Un tafferuglio in via Pietro Peri: il fascista scaglia una o due tazze di birra addosso a un ticinese, che per ringraziarlo delle sue cortesie gli dà un paio di bastonate, 1929
Qui non siamo ancora in terra di conquista; qui la democrazia non è ancora putrefatta. Il distintivo del fascio in Ticino era già una provocazione.
Il 10 giugno 1929 un giornale ticinese racconta un tafferuglio avvenuto la sera prima in via Pietro Peri, per opera del solito fascista tracotante. Davanti alla bottega del popolare Gin è avvenuto uno scambio di parole tra un passante e un fascista che ostentava il distintivo; distintivo fascista significa per sé provocazione. Dalle parole piane ai fatti il passo è stato assai breve: il fascista gesticola dapprima, poi scaglia una o due tazze di birra all'indirizzo di un ticinese, il quale, da uomo assai mobile, ha fatto subito civetta e per ringraziare il fascista delle sue cortesie gli ha dato un paio di bastonate. Un breve serra serra e tutto è finito lì. Il giornale aggiunge che il comizio di Bellinzona, al quale hanno partecipato cittadini di ogni colore politico, ha detto chiaro che è ora di finirla: qui non siamo ancora in terra di conquista, qui la democrazia non è ancora putrefatta, qui è ora che si possa vivere in pace senza che gente venga a provocare, sia pure con un distintivo del fascio, distintivo che rappresenta una lunga dolorosa odissea di stragi e di misfatti. Negli anni Venti e Trenta i fasci italiani erano attivi anche in Ticino e gli scontri di piazza erano frequenti.
Testo integrale del ritaglio
UN TAFFERUGLIO Lo sapevamo bene, noi, che l'assenza dei gendarmi dalla città non avrebbe potuto impedire inconvenienti come quello che si è verificato, ieri sera, in Via Pietro Peri, per opera del solito fascista tracotante. Raccontiamo come ci si è riferito.

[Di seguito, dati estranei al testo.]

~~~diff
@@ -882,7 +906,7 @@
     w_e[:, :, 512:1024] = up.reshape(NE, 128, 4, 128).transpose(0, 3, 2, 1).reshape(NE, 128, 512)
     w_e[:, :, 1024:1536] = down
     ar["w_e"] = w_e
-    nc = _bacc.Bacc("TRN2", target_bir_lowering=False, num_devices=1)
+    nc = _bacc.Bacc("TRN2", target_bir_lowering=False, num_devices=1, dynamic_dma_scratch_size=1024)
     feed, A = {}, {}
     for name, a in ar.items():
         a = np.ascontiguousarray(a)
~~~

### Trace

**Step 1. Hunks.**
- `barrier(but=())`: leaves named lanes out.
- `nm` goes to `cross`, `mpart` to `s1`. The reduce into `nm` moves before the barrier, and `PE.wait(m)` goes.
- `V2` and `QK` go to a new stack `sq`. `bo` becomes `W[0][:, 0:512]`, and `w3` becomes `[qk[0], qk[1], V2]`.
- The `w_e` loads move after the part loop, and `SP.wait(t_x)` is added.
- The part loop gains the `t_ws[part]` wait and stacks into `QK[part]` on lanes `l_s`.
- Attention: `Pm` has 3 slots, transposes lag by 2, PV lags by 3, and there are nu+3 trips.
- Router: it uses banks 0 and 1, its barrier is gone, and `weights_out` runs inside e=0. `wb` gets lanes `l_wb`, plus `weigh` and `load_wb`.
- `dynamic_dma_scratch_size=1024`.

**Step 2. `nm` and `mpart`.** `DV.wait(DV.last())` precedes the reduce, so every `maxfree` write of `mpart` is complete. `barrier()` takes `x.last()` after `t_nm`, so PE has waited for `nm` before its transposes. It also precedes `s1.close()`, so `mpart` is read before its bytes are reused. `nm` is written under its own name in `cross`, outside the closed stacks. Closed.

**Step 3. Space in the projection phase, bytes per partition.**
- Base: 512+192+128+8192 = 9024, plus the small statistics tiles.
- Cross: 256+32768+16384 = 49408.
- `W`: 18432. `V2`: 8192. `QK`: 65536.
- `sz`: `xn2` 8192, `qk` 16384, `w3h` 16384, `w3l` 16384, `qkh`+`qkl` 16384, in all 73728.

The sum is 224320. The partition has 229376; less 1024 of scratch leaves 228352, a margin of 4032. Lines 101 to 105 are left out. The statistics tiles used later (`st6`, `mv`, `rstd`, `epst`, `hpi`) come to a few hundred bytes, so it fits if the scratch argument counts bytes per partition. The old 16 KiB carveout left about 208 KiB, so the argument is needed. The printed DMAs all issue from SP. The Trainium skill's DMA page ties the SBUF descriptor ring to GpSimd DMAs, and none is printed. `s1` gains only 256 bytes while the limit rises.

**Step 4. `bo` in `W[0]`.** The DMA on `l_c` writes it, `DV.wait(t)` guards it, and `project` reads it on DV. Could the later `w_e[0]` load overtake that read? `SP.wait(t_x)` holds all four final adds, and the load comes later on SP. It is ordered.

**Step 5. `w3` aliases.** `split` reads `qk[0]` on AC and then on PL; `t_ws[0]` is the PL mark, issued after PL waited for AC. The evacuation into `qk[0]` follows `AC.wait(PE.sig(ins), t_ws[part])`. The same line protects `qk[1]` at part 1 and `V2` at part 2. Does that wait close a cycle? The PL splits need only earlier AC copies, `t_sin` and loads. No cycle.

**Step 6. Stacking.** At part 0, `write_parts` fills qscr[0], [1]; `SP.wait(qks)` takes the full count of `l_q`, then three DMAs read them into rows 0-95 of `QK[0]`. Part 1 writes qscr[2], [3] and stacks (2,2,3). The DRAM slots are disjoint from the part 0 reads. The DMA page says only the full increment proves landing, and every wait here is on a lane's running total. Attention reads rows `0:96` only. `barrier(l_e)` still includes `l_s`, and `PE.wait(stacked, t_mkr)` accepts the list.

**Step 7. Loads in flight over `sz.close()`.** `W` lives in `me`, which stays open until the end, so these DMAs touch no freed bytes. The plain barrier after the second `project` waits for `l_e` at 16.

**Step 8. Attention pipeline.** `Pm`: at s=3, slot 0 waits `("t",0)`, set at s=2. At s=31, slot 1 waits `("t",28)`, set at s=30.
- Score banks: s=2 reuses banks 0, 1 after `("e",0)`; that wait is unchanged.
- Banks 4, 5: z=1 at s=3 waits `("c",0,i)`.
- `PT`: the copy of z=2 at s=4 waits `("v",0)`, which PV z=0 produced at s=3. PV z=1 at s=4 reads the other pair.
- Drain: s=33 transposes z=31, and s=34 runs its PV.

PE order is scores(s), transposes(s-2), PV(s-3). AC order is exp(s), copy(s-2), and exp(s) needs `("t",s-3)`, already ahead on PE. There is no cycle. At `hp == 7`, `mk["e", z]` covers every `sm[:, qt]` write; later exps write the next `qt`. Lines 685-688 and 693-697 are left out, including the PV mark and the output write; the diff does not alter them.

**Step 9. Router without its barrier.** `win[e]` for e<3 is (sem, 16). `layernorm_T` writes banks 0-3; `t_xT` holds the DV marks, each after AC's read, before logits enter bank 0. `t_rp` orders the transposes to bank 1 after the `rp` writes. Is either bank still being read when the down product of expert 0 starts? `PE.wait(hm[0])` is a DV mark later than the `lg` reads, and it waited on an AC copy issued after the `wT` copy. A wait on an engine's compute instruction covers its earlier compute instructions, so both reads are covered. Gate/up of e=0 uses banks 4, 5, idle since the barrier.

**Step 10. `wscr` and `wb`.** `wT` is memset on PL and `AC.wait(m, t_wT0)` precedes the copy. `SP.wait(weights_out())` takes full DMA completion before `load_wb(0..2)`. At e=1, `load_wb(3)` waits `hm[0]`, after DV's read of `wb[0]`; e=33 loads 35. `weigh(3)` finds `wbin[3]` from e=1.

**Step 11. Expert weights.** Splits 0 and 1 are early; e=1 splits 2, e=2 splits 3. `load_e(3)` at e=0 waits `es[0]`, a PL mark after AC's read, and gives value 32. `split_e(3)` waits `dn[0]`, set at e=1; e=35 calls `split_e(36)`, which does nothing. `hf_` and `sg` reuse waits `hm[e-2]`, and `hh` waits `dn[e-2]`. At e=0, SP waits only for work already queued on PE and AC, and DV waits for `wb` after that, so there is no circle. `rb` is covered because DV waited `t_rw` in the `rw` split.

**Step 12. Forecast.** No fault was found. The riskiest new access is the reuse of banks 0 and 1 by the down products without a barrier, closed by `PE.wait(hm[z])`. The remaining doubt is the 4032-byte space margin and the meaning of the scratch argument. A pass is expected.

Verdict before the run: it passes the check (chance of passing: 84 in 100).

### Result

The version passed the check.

Dinanzi alla bottega del popolare Gin è avvenuto uno scambio di parole tra un passante ed un fascista ostentante il... distintivo. Distintivo fascista significa per sè provocazione. Dalle parole piane ai fatti, il passo è stato assai breve. Il fascista gesticola dapprima, poi scaglia una o due «tazze» di birra all'indirizzo di un ticinese. Il quale, da uomo assai mobile, ha fatto subito civetta e per ringraziare il fascista delle sue cortesie gli ha dato un paio di bastonate. Un breve serra serra. E tutto è finito lì. Ma non hanno ancora capito, i signori fascisti, che l'aria incomincia a diventare calda; anche solo con l'esibizione del distintivo? Ieri, il comizio di Bellinzona del quale si parla in altra parte del giornale ed al quale hanno partecipato cittadini di ogni colore politico, ha detto chiaro che è ora di finirla! Qui, non siamo ancora in terra di conquista; qui la democrazia non è ancora putrefatta; qui è ora che si possa vivere in pace, senza che gente venga a provocare, sia pure con un distintivo del fascio, distintivo che rappresenta, al postutto, una lunga dolorosa odissea di stragi e di misfatti.